Stem cells have potential in many different areas of health and medical research. To start with, studying stem cells will help us to understand how they transform into the dazzling array of specialized cells that make us what we are. Some of the most serious medical conditions, such as cancer and birth defects, are due to problems that occur somewhere in this process. A better understanding of normal cell development will allow us to understand and perhaps correct the errors that cause these medical conditions.
Another potential application of stem cells is making cells and tissues for medical therapies. Today, donated organs and tissues are often used to replace those that are diseased or destroyed. Unfortunately, the number of people needing a transplant far exceeds the number of organs available for transplantation. Pluripotent stem cells offer the possibility of a renewable source of replacement cells and tissues to treat a myriad of diseases, conditions, and disabilities including Parkinson's disease, amyotrophic lateral sclerosis, spinal cord injury, burns, heart disease, diabetes, and arthritis.
Have human embryonic stem cells been used successfully to treat any human diseases yet?
Stem cell research offers hope for treating many human diseases. Click here to read a description of the current status of stem cells and human disease therapies.
What will be the best type of stem cell to use for therapy?
Pluripotent stem cells, while having great therapeutic potential, face formidable technical challenges. First, scientists must learn how to control their development into all the different types of cells in the body. Second, the cells now available for research are likely to be rejected by a patient's immune system. Another serious consideration is that the idea of using stem cells from human embryos or human fetal tissue troubles many people on ethical grounds.
Until recently, there was little evidence that multipotent adult stem cells could change course and provide the flexibility that researchers need in order to address all the medical diseases and disorders they would like to. New findings in animals, however, suggest that even after a stem cell has begun to specialize, it may be more flexible than previously thought.
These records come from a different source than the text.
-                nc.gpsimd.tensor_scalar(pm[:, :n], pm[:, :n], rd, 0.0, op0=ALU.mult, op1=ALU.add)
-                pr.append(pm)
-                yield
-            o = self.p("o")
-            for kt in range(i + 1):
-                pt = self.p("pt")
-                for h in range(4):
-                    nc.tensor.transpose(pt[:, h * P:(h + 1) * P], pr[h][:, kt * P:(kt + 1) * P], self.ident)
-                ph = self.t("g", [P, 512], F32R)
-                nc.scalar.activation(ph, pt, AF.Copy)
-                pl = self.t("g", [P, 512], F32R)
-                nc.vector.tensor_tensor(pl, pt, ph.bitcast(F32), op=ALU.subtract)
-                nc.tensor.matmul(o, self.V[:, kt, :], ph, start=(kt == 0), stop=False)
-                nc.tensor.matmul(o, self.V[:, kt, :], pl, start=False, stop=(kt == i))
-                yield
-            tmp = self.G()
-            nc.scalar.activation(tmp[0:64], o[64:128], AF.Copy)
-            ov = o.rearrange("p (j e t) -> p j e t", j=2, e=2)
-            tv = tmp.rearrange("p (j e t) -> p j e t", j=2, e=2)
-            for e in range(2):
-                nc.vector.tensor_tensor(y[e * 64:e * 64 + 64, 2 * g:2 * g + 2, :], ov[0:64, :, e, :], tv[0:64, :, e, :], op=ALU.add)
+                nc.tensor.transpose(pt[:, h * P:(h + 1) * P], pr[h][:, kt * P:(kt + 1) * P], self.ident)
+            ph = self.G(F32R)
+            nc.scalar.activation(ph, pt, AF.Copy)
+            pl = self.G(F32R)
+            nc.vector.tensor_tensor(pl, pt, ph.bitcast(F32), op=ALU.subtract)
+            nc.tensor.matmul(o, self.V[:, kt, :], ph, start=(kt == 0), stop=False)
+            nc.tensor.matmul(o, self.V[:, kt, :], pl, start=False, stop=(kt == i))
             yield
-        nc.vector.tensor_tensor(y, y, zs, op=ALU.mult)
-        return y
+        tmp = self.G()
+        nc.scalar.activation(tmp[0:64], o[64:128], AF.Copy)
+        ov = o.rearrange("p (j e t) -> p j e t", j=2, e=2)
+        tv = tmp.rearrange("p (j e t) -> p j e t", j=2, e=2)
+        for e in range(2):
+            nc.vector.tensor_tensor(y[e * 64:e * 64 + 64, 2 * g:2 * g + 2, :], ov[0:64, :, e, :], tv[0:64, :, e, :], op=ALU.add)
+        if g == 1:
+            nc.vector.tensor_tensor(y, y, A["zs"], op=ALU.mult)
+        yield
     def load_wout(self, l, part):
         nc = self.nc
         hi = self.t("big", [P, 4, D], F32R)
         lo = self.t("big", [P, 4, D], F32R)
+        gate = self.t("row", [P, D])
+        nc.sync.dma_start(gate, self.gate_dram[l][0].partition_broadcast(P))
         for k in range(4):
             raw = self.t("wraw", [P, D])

There are currently several limitations to using traditional adult stem cells. Although many different kinds of multipotent stem cells have been identified, adult stem cells that could give rise to all cell and tissue types have not yet been found. Adult stem cells are often present in only minute quantities and can therefore be difficult to isolate and purify. There is also evidence that they may not have the same capacity to multiply as embryonic stem cells do. Finally, adult stem cells may contain more DNA abnormalities—caused by sunlight, toxins, and errors in making more DNA copies during the course of a lifetime. These potential weaknesses might limit the usefulness of adult stem cells.
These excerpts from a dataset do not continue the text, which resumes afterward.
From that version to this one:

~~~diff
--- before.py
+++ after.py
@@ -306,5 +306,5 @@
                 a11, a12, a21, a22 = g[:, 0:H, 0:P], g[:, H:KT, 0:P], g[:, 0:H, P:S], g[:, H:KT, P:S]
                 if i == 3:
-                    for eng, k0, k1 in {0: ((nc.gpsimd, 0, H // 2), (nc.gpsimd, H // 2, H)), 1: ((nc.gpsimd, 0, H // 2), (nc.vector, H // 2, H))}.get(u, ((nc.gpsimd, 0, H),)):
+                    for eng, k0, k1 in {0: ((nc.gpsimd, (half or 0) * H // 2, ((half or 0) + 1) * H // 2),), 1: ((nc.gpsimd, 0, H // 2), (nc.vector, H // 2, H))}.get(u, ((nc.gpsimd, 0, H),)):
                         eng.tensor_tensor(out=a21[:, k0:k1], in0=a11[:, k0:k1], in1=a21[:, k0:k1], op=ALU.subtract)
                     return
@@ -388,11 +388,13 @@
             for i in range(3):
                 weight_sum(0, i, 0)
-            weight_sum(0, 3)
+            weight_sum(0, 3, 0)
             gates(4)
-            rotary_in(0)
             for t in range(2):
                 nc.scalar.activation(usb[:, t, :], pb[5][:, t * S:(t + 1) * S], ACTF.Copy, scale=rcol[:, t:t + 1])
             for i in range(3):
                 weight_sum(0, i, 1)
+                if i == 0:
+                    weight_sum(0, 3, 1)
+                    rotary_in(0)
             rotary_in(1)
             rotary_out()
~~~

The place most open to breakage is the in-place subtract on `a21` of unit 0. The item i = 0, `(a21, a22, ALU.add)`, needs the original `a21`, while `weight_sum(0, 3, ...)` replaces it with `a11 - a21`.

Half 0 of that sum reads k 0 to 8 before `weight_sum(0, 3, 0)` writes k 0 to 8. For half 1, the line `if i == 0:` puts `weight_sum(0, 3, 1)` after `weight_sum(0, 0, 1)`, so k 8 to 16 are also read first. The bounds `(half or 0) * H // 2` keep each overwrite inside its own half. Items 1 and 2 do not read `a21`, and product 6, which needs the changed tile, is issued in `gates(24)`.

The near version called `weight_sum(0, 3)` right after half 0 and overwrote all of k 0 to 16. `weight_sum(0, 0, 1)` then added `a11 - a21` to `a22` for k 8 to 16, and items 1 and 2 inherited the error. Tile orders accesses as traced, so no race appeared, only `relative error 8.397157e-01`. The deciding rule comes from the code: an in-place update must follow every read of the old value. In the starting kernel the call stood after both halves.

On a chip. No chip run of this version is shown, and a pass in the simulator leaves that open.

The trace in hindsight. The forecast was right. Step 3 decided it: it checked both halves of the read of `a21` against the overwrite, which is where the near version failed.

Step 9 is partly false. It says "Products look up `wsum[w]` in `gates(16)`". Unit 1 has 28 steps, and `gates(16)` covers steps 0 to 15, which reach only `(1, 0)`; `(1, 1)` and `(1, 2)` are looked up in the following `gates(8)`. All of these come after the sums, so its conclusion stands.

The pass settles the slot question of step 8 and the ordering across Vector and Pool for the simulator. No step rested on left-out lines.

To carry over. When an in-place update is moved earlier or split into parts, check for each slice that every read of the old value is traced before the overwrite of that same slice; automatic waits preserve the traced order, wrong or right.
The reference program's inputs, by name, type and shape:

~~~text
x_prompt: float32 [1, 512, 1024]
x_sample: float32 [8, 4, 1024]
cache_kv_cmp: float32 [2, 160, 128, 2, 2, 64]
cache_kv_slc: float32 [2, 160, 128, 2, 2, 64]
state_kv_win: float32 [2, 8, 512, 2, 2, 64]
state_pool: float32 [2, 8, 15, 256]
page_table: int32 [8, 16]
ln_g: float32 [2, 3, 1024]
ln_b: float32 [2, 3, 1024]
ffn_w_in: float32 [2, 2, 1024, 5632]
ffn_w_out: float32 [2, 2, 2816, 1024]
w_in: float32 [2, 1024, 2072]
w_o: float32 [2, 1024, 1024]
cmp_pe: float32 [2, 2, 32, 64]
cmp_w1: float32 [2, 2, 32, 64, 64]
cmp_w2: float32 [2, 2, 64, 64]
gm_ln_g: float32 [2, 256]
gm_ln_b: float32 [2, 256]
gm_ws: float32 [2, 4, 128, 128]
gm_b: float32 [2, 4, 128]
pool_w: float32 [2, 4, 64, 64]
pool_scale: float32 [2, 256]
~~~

It is now possible to reprogram adult somatic cells to become like embryonic stem cells (induced pluripotent stem cells, iPSCs) through the introduction of embryonic genes. Thus, a source of cells can be generated that are specific to the donor, thereby increasing the chance of compatibility if such cells were to be used for tissue regeneration. However, like embryonic stem cells, determination of the methods by which iPSCs can be completely and reproducibly committed to appropriate cell lineages is still under investigation. Since they are derived from adult cells, iPSCs may also suffer DNA abnormalities, as described in the previous paragraph.
I have Parkinson's Disease. Is there a clinical trial that I can participate in that uses stem cells as therapy?
The public may search a database of NIH-sponsored clinical trials at www.clinicaltrials.gov. Enter the search terms of interest (in this case, Parkinson's Disease and stem cells) to search for applicable clinical trials.
Where can I donate umbilical cord stem cells?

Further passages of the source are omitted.